Tyligand Bioscience Presents the Latest Data for TSN1611 in KRAS G12D-Mutated Non-Small Cell Lung Cancer at the 2026 ASCO Rapid Oral Abstract Session

CHICAGO, May 30, 2026 – Tyligand Bioscience presented the latest Phase I/II clinical data for its oral KRAS G12D inhibitor, TSN1611, at the Rapid Oral Abstract Session of the 2026 American Society of Clinical Oncology (ASCO) Annual Meeting. This presentation focuses on the advanced non-small cell lung cancer (NSCLC) cohort harboring the KRAS G12D mutation, with data showing promising antitumor activity and a manageable safety profile.

Efficacy: Overall DCR Approaching 90%, with Excellent First-Line and Intracranial Activity Signals, 80% ORR in First-Line Evaluable Patients, and Intracranial Antitumor Activity Observed

The study demonstrated the efficacy of TSN1611 across different prior treatment lines in patients with NSCLC. In the 600-1200 mg BID dose cohorts, 27 patients had post-baseline tumor evaluations:

• •   Overall Efficacy (including 1L and previously treated patients): The objective response rate (ORR) of the overall cohort reached 44.4% (12/27), and the disease control rate (DCR) reached 88.9% (24/27). Among 5 patients who had not received prior systemic treatment, TSN1611 showed encouraging activity, achieving an ORR of 80% (4/5) and a DCR of 100% (5/5). These early results warrant further validation in a larger patient population.

Tumor responses were rapid and durable. The median time to response (TTR) was 1.4 months, and the median duration of response (DOR) reached 8.4 months.

Addressing the highly challenging brain metastases in NSCLC, marked shrinkage of intracranial lesions was observed as early as one month after TSN1611 treatment in patients with brain metastases, suggesting intracranial antitumor activity of TSN1611.
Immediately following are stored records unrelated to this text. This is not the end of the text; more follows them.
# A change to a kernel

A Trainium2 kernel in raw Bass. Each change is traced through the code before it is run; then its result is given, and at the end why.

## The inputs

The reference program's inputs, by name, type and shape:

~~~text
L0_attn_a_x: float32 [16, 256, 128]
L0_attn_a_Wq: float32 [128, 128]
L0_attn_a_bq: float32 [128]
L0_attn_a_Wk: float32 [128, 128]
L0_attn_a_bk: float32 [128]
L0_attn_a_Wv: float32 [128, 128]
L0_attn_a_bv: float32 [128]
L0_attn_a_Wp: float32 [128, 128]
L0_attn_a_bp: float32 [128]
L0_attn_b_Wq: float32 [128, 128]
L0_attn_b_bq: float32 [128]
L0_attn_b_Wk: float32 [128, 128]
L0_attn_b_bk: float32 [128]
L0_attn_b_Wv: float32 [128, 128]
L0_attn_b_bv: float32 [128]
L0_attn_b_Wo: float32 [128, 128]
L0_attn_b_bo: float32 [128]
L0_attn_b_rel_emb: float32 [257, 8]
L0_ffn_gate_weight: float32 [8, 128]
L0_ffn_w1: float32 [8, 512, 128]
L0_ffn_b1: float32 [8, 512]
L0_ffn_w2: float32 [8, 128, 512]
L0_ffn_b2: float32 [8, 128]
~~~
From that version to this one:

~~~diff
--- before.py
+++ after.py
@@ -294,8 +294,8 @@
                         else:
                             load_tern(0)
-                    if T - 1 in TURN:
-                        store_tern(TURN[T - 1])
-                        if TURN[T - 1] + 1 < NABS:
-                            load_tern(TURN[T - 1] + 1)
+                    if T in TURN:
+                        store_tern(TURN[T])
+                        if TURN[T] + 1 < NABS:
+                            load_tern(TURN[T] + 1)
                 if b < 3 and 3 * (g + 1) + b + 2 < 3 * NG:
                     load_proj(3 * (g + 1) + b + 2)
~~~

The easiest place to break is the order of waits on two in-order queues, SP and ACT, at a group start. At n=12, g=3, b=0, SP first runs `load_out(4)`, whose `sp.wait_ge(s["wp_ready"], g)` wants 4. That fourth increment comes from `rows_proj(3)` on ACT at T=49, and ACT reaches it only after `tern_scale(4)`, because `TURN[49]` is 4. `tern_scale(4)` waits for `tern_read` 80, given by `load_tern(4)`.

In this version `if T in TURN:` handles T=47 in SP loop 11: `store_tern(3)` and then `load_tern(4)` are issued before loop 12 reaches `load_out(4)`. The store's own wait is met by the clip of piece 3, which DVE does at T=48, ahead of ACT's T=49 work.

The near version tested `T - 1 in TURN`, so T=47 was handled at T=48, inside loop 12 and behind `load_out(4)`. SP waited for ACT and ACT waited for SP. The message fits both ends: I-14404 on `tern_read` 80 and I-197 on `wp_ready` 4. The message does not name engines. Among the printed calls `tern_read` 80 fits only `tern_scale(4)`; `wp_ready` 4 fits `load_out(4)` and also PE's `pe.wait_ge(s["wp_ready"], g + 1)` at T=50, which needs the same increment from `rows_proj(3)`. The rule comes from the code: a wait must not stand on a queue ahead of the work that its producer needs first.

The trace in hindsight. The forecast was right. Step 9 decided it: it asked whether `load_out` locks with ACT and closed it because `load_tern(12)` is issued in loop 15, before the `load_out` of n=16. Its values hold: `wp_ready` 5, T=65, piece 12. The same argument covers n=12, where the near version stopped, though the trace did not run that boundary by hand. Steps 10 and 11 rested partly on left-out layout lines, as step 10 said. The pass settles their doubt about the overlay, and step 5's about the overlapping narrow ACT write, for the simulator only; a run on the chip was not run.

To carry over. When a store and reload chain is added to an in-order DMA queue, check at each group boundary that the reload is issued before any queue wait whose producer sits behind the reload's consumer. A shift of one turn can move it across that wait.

Safety Profile: Favorable Overall Tolerability with No Grade 3 or Higher Hepatotoxicity

The safety analysis included 42 NSCLC patients treated across various dose levels:

• •   Overall TRAE Rate: 38 patients (90.5%) experienced treatment-related adverse events (TRAEs). The majority of these events were Grade 1 to 2.
• •   High-Grade Risk Control: The incidence of Grade 3 TRAEs was 21.4% (9/42). No Grade 4 or 5 TRAEs occurred, and there were no treatment discontinuations due to TRAEs.
• •   No ≥ Grade 3 Hepatotoxicity: TSN1611 showed a manageable safety profile regarding hepatotoxicity, a common concern with targeted therapies. Data showed that all liver function-related fluctuations (such as ALT increased or AST increased) remained within the mild Grade 1 to 2 range. No Grade 3 or higher hepatotoxicity events were observed throughout the study. The overall safety profile supports continued dosing and further exploration in combination regimens.

Key Clinical Observations

Based on the oral presentation at the ASCO Annual Meeting, TSN1611 demonstrates the following key clinical characteristics:

1. Consistent Benefit Across Multiple Lines: TSN1611 demonstrated promising antitumor activity in NSCLC, regardless of prior treatment lines.
2. Intracranial Activity: TSN1611 demonstrated rapid shrinkage of brain metastases in NSCLC patients, highlighting its differentiated clinical value compared to other compounds in the class.
3. Favorable Safety and Tolerability: A favorable safety profile of TSN1611 supports tolerability and facilitates future combination regimens.

As a core pipeline asset prioritized for clinical development by Tyligand Bioscience, the oral presentation of TSN1611 at the ASCO Annual Meeting not only serves as a critical validation of the company's R&D capabilities but also marks a solid step forward in the field of KRAS targeted therapies. Based on its observed single-agent activity, intracranial activity signals, and favorable safety profile observed to date, the company is steadily advancing enrollment in its monotherapy expansion cohorts and actively exploring a platform-based combination therapy strategy centered around this molecule, aiming to provide competitive targeted treatment options for patients with KRAS G12D-mutated solid tumors.